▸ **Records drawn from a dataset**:
============================================================

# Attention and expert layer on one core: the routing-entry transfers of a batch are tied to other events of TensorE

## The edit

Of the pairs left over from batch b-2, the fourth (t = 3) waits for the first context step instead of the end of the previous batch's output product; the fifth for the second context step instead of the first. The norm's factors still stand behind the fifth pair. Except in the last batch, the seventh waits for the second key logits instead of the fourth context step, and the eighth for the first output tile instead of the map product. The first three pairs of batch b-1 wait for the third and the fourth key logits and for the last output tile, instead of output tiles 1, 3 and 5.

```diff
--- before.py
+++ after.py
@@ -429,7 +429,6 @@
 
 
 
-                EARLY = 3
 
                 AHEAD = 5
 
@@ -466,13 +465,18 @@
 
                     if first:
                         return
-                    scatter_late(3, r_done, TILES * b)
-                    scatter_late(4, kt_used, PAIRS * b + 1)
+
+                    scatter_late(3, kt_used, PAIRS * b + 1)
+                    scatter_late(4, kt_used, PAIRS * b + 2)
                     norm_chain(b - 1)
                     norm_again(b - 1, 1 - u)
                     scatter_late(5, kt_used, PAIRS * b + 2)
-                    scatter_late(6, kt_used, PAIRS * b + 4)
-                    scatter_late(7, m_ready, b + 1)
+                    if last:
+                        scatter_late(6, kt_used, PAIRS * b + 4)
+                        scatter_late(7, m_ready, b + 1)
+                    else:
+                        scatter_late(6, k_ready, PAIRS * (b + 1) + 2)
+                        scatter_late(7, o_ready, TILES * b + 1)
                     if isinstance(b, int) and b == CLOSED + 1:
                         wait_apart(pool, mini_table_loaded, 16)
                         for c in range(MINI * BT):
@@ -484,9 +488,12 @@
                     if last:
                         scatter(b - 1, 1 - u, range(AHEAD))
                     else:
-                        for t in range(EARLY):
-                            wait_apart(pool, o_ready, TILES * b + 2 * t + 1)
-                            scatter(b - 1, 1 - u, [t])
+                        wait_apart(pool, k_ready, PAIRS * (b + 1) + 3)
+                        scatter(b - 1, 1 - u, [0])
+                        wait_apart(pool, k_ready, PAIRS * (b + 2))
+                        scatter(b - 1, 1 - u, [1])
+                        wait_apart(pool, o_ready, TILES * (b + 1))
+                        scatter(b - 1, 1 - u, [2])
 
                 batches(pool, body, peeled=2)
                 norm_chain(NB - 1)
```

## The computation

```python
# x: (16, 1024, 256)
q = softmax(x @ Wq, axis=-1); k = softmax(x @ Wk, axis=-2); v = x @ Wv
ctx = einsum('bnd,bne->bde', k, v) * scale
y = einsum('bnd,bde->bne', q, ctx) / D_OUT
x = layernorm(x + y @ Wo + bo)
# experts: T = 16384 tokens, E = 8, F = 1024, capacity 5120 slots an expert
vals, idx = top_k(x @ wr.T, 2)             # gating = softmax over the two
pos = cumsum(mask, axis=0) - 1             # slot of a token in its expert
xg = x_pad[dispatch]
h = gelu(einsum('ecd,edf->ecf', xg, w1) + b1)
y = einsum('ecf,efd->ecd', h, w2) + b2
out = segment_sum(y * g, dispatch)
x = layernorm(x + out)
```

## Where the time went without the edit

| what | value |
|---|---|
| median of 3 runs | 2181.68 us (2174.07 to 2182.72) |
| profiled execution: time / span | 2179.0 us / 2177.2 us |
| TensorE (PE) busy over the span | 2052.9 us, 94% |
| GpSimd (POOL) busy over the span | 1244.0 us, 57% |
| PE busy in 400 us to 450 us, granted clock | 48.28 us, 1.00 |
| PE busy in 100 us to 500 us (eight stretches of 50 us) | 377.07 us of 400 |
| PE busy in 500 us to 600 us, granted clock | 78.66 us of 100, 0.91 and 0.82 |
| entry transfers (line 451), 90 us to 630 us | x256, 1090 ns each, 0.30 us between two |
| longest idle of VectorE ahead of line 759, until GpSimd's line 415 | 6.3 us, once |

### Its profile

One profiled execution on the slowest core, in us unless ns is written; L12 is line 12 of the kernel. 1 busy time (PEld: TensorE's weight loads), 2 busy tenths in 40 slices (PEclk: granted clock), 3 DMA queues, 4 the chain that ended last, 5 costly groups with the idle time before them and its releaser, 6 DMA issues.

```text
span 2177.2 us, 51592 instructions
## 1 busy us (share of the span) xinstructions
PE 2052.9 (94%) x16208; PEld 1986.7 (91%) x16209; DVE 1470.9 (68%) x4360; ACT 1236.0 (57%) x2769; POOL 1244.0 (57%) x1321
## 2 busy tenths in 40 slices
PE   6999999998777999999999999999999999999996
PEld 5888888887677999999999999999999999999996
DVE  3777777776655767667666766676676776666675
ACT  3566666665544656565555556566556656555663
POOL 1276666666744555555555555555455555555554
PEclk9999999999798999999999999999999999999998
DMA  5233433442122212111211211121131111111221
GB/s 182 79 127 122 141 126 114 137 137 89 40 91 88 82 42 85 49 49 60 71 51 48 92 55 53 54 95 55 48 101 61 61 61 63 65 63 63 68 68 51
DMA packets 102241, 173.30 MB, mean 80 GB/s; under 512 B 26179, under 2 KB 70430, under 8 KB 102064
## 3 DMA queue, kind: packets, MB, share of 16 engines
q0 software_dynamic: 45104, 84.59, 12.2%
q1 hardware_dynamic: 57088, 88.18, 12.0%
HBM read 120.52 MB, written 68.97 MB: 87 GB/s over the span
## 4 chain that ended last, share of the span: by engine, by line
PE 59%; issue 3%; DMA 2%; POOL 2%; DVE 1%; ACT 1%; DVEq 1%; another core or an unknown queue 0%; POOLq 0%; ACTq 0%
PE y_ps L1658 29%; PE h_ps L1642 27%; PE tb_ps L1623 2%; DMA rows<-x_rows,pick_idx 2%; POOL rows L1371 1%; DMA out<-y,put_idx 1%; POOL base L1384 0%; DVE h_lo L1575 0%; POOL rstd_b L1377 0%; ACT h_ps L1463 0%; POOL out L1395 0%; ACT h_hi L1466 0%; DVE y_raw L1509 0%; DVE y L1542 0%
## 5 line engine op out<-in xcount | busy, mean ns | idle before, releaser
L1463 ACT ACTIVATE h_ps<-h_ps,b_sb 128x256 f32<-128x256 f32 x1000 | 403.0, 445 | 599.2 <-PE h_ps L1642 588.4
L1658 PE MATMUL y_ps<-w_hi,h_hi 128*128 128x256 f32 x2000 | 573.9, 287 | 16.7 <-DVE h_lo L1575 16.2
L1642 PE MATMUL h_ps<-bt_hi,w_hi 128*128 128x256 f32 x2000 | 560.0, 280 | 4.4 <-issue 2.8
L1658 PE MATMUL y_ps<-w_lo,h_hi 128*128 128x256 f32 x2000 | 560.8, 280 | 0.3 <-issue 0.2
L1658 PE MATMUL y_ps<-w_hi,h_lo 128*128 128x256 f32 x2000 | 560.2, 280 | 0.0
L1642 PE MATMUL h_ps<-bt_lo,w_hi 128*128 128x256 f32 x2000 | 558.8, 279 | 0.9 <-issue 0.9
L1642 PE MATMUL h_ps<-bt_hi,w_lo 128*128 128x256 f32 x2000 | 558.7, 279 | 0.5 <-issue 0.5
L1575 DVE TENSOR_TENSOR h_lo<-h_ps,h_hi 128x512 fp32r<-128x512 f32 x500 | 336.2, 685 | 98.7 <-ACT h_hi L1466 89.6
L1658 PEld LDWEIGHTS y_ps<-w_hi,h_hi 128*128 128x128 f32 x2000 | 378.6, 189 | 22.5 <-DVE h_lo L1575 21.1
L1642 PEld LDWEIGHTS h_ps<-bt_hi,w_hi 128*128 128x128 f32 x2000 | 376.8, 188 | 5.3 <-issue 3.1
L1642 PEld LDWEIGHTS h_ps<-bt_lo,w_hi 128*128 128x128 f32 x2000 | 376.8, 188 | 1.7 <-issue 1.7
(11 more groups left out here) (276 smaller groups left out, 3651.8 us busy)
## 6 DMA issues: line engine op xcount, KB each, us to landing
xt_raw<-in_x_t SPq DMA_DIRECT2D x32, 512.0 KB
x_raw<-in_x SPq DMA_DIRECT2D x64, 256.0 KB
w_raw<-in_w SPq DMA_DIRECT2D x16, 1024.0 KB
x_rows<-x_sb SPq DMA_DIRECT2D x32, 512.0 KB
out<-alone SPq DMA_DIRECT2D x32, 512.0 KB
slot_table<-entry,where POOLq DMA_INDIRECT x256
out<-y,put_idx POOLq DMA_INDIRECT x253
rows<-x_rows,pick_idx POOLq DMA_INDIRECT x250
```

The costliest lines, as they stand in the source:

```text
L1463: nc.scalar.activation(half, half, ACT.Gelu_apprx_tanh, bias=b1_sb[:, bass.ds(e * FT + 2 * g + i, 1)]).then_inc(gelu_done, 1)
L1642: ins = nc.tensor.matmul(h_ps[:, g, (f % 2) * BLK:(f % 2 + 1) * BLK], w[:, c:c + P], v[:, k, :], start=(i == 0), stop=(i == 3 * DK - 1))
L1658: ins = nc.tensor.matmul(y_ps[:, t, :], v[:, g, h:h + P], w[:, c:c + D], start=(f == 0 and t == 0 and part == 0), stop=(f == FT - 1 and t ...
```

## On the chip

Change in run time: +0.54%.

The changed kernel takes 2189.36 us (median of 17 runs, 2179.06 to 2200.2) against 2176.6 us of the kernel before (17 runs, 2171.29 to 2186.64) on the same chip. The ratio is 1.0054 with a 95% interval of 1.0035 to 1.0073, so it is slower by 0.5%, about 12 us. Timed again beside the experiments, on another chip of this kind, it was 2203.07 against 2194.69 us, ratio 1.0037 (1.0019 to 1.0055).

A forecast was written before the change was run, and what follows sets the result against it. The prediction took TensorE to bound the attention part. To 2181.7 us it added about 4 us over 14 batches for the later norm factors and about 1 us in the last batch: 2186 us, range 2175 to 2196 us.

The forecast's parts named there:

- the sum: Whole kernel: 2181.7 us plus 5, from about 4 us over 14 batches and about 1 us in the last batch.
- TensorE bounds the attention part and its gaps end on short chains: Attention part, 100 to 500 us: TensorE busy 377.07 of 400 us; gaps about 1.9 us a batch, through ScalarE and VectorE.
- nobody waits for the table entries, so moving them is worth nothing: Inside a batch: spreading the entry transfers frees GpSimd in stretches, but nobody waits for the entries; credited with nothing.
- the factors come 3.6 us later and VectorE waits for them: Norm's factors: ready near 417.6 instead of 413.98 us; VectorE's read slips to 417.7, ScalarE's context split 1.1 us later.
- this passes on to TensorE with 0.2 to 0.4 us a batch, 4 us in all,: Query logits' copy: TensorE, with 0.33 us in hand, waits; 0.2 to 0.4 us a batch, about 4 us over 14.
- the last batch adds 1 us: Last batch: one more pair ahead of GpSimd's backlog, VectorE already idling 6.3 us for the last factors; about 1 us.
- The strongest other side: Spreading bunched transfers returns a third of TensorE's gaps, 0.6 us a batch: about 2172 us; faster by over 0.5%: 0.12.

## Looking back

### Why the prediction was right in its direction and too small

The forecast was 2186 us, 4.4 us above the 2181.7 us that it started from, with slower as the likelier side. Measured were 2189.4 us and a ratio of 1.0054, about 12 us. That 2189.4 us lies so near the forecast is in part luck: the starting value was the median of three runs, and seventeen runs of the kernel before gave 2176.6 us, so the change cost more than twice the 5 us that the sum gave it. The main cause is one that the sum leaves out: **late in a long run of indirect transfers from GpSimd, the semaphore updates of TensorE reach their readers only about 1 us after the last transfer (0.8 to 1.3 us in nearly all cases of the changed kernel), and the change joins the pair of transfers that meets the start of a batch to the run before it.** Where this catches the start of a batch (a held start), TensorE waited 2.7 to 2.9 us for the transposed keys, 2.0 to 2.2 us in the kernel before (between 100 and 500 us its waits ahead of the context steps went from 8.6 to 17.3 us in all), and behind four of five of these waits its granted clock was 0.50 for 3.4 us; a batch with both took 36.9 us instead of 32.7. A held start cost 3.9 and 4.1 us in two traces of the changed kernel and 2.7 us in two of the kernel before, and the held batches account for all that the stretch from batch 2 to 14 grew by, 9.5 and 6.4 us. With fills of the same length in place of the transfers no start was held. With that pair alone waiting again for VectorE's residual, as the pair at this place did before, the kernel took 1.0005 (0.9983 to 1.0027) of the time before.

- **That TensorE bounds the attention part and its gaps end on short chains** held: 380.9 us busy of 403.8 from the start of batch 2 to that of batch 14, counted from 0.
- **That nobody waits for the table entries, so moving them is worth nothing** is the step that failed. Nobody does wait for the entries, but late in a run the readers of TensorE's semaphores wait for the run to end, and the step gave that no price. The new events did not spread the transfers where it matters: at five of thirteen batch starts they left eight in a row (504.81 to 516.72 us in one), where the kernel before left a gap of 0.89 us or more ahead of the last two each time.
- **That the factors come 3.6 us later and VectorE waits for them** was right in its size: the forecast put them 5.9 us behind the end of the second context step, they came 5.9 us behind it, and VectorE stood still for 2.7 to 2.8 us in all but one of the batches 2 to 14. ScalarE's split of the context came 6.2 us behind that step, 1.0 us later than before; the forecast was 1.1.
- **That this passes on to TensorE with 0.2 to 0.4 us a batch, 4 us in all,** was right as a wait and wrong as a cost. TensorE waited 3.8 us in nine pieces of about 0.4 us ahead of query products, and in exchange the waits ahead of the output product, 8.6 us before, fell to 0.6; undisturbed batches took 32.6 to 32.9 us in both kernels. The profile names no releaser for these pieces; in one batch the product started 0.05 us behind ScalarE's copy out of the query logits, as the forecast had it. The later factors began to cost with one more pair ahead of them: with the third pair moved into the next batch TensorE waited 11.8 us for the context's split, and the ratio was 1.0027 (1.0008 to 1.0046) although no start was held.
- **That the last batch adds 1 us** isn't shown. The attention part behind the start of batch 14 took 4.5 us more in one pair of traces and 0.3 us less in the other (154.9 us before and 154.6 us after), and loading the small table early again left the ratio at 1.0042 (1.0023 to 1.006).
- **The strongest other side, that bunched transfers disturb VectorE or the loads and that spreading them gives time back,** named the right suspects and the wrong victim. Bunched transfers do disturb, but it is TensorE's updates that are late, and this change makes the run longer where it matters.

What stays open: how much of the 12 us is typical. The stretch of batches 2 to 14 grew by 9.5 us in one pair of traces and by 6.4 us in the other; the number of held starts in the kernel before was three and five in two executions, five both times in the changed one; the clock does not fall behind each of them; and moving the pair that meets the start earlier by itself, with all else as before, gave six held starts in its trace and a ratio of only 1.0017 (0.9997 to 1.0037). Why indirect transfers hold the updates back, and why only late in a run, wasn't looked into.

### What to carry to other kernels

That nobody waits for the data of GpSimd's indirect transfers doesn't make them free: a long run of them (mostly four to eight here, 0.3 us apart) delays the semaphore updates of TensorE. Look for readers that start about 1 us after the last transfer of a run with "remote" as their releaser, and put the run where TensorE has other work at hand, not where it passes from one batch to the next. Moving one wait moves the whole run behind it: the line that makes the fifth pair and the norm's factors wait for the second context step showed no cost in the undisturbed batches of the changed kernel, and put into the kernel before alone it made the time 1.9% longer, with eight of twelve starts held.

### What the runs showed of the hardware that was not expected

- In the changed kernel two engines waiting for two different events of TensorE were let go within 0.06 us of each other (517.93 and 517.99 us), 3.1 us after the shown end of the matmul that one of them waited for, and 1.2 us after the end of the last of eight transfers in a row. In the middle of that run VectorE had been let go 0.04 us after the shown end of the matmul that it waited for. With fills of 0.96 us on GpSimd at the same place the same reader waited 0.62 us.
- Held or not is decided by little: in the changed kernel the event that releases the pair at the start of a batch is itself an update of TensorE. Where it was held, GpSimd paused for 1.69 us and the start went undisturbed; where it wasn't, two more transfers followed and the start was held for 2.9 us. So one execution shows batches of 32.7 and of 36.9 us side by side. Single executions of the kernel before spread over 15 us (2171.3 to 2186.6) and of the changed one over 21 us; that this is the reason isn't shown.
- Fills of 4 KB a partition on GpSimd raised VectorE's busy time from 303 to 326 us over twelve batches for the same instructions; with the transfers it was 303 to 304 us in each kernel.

============================================================

▸ **About this task**: Only lines with the word "prediction" count here; copy every one from the records.

▸ **Written response**:
A forecast was written before the change was run, and what follows sets the result against it. The prediction took TensorE to bound the attention part. To 2181.7 us it added about 4 us over 14 batches for the later norm factors and about 1 us in the last batch: 2186 us, range 2175 to 2196 us.
### Why the prediction was right in its direction and too small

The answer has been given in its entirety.